Георгий Иванов был помещен в тюрьму Авероф пока что на ее «итальянской» половине, что же касается Амфитрити Кондопулос, то после допроса ее отвезли в женское отделение в Эмбрикио. В тот же день Панделис Лабринопулос нашел в каком-то маленьком кафе удрученного и подавленного Кондопулоса.
— Надеюсь, ты не думаешь, что это я их выдал! — с упреком сказал он ему.
Однако и Кондопулос был вскоре арестован в клубе моряков. Его племянница Деспина Валлиану побежала предупредить Папазоглу, а тот, в свою очередь, оповестил остальных, однако вместо того, чтобы бежать, все оставались на местах. В тюрьму один за другим были доставлены братья Димитриос и Костас Янатос и Марианна Янату. За доктором Костасом Янатосом пришли не итальянцы, а немцы. Спустя еще два дня немцы арестовали Папазоглу. На свободе пока оставался единственный из ближайших помощников Иванова Василиос Малиопулос, который только один и готовился к бегству. В руки немцев он попал только 16 сентября 1942 года.
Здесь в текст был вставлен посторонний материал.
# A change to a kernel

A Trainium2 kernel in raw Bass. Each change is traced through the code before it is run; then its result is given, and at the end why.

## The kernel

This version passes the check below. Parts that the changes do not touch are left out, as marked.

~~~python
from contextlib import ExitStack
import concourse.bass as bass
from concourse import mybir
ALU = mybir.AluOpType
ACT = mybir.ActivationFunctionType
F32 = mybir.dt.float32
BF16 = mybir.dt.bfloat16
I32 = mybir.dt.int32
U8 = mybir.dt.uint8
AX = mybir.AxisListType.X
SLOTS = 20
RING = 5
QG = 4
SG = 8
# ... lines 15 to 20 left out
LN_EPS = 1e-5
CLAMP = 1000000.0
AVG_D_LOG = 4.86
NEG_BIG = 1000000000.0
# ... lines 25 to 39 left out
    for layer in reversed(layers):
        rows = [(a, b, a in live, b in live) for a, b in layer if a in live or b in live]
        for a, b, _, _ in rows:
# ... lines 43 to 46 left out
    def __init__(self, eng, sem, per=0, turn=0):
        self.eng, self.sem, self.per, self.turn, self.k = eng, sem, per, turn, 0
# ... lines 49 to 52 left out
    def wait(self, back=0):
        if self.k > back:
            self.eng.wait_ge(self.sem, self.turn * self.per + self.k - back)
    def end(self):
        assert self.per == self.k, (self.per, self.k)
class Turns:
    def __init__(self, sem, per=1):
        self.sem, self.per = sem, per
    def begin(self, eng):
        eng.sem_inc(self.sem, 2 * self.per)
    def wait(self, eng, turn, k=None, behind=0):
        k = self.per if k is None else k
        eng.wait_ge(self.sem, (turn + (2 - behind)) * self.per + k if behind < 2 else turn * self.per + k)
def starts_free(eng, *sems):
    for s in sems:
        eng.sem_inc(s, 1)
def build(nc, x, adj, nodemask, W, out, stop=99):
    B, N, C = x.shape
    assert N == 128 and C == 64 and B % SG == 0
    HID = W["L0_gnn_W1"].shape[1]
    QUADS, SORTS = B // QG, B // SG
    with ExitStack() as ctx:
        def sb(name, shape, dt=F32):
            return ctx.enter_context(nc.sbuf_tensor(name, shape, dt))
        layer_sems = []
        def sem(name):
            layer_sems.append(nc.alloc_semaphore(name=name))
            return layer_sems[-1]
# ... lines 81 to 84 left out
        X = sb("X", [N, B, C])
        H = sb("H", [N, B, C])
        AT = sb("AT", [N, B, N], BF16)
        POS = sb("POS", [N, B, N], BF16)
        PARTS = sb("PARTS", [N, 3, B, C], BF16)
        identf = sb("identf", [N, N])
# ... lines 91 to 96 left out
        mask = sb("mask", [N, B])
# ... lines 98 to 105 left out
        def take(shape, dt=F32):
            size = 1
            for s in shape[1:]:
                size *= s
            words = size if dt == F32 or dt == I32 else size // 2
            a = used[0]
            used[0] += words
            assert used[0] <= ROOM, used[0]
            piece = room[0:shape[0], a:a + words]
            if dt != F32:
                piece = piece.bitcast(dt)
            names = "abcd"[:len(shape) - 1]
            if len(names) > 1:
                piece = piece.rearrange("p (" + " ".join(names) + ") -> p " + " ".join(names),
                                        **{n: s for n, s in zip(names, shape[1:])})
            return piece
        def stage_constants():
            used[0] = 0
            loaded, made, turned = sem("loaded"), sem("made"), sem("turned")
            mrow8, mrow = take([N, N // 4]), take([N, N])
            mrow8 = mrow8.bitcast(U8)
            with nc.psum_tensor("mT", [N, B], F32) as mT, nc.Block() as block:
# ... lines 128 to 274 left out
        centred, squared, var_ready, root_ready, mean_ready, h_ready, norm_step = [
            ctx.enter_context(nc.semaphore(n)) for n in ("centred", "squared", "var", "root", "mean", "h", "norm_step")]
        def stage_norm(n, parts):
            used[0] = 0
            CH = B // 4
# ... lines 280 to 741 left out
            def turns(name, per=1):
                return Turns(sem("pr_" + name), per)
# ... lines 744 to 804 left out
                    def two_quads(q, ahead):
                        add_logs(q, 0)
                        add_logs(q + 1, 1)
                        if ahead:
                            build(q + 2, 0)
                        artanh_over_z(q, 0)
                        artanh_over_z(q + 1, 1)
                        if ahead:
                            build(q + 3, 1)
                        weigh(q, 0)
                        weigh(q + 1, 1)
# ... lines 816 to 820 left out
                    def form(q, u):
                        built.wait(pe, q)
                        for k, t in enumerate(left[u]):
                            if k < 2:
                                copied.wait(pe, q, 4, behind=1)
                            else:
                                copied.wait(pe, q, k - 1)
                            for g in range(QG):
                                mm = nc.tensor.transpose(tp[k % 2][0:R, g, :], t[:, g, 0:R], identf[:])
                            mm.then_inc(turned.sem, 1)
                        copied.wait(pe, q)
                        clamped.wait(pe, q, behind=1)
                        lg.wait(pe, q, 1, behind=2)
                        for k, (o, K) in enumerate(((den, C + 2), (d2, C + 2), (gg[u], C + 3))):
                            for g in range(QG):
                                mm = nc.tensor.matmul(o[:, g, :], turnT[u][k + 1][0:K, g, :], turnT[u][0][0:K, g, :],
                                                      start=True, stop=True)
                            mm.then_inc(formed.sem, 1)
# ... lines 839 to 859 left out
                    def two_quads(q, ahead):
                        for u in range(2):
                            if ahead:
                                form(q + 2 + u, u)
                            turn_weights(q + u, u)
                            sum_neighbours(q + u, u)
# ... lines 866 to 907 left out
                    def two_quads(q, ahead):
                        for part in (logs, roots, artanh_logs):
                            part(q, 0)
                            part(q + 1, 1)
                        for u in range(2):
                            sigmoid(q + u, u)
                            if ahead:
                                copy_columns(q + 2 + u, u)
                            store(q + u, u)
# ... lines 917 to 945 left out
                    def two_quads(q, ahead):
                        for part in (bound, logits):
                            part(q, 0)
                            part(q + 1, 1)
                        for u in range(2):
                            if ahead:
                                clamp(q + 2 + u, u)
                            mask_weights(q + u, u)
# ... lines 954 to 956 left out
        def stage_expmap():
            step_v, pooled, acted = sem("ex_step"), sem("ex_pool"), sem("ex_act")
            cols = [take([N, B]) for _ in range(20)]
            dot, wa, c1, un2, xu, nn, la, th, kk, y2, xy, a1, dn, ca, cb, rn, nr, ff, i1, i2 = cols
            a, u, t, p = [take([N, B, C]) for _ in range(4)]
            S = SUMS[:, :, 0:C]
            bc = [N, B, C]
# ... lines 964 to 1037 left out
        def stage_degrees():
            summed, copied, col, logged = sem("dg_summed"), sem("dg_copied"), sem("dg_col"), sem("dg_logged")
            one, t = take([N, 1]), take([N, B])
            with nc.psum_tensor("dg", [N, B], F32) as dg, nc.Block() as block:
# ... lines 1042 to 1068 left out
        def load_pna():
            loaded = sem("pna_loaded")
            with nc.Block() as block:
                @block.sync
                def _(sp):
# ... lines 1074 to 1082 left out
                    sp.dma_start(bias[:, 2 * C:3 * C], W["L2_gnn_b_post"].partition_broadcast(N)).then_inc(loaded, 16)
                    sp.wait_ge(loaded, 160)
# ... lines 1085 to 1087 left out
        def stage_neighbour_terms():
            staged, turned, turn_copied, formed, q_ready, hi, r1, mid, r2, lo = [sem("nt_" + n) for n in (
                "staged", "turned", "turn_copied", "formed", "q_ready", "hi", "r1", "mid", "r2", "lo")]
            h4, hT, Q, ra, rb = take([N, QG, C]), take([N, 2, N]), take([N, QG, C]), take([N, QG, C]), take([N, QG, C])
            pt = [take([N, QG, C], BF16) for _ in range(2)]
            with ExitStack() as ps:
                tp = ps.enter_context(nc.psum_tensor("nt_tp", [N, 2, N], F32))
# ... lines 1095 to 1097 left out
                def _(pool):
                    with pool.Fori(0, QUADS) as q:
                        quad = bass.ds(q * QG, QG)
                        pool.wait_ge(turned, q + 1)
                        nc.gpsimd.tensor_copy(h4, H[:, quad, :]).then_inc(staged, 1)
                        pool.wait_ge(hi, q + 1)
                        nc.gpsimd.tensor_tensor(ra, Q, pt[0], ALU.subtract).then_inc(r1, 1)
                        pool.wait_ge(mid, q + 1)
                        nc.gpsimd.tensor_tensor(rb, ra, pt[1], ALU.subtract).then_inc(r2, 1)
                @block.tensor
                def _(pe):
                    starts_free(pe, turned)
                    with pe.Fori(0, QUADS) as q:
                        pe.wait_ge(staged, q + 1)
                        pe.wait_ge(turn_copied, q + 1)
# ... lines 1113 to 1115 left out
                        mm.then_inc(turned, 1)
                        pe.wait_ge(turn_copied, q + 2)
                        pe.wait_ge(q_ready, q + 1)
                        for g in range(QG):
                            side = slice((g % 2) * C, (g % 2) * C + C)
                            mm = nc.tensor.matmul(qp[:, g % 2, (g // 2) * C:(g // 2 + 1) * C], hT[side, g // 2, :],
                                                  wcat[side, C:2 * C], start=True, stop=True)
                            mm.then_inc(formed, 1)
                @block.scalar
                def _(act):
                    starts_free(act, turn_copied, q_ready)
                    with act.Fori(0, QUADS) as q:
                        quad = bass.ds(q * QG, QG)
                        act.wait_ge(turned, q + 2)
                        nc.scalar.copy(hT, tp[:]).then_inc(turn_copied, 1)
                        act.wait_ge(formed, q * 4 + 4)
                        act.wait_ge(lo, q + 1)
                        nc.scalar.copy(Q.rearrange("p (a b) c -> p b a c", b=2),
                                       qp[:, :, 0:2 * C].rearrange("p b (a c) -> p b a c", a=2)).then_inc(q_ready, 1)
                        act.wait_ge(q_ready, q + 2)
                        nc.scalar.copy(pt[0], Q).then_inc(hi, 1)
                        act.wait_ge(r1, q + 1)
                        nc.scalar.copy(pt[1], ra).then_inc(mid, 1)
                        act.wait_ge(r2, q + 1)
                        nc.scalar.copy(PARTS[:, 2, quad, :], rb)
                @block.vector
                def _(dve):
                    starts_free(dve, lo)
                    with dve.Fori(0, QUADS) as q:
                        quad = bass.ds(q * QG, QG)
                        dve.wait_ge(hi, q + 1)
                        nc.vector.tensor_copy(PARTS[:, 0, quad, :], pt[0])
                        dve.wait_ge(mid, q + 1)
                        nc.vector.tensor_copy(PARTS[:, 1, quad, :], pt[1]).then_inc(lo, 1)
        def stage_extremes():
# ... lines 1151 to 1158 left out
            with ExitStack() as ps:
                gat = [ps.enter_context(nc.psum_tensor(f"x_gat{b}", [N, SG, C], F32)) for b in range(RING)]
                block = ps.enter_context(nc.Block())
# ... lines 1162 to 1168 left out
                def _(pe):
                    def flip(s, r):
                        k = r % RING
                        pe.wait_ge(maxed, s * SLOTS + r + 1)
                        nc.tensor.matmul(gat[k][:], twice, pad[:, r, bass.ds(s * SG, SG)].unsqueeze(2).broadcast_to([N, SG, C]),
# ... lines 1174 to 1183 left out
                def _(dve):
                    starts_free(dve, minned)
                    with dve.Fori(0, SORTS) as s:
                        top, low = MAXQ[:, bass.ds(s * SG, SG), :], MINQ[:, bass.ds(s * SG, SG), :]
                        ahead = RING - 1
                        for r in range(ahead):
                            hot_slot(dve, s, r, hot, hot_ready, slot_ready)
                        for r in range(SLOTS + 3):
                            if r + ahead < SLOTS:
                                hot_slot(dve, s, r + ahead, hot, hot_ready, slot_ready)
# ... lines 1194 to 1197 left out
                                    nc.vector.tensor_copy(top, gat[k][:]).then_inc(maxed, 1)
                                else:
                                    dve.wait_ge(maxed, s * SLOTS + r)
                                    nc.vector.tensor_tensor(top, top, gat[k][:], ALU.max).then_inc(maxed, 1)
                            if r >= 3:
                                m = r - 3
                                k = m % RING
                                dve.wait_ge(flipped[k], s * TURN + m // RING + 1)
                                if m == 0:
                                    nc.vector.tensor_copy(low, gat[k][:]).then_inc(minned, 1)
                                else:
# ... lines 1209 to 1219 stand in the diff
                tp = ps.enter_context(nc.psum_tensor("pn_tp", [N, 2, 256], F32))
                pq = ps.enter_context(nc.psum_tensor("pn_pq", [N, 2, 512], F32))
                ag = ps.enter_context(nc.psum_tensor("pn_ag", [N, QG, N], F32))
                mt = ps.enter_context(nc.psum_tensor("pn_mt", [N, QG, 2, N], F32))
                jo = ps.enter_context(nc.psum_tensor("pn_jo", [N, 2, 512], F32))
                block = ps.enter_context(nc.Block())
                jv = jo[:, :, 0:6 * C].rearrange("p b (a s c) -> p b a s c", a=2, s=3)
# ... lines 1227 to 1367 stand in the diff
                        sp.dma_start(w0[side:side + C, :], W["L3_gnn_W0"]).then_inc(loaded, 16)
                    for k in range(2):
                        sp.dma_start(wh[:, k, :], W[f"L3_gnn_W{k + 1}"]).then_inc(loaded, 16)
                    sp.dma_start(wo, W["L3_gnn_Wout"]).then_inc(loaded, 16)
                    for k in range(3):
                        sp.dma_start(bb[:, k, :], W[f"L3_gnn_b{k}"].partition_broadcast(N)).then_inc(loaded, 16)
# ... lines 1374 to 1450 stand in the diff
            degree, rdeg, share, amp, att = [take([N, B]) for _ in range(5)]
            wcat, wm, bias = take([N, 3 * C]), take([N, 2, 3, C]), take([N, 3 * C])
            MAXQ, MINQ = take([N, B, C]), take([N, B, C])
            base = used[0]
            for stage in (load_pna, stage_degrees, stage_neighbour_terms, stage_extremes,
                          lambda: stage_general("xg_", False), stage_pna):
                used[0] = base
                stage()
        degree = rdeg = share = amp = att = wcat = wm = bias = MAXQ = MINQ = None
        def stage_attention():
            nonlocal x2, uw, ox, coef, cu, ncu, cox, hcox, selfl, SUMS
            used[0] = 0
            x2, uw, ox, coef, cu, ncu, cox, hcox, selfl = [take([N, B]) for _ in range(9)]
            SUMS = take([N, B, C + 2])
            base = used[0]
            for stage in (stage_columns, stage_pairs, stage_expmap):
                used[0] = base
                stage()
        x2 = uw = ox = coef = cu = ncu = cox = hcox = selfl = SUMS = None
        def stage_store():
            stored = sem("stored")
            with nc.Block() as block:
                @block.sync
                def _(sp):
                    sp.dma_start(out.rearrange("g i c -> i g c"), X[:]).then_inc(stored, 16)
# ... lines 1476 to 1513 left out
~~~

…Арестованных разместили по разным камерам, и они мало что знали друг о друге. Единственно, что было известно, — никто из них не предал остальных, несмотря на варварские методы допросов. Получалось так, что все аресты происходили в результате донесений прекрасно информированного предателя. Папки с делами распухали, несмотря на упорное молчание допрашиваемых. Особую ярость немцев, которые быстро взяли дело из рук итальянцев, вызывало мужественное поведение Марианны Янату.
— Полюбуйтесь, пожалуйста, — вот вам типичная полька, — говорили они итальянцам. — Теперь вы понимаете, почему к Польше нам приходится применять более строгие меры, чем к другим странам…
6
Все в порядке? Да, да. Все в порядке! (итал.).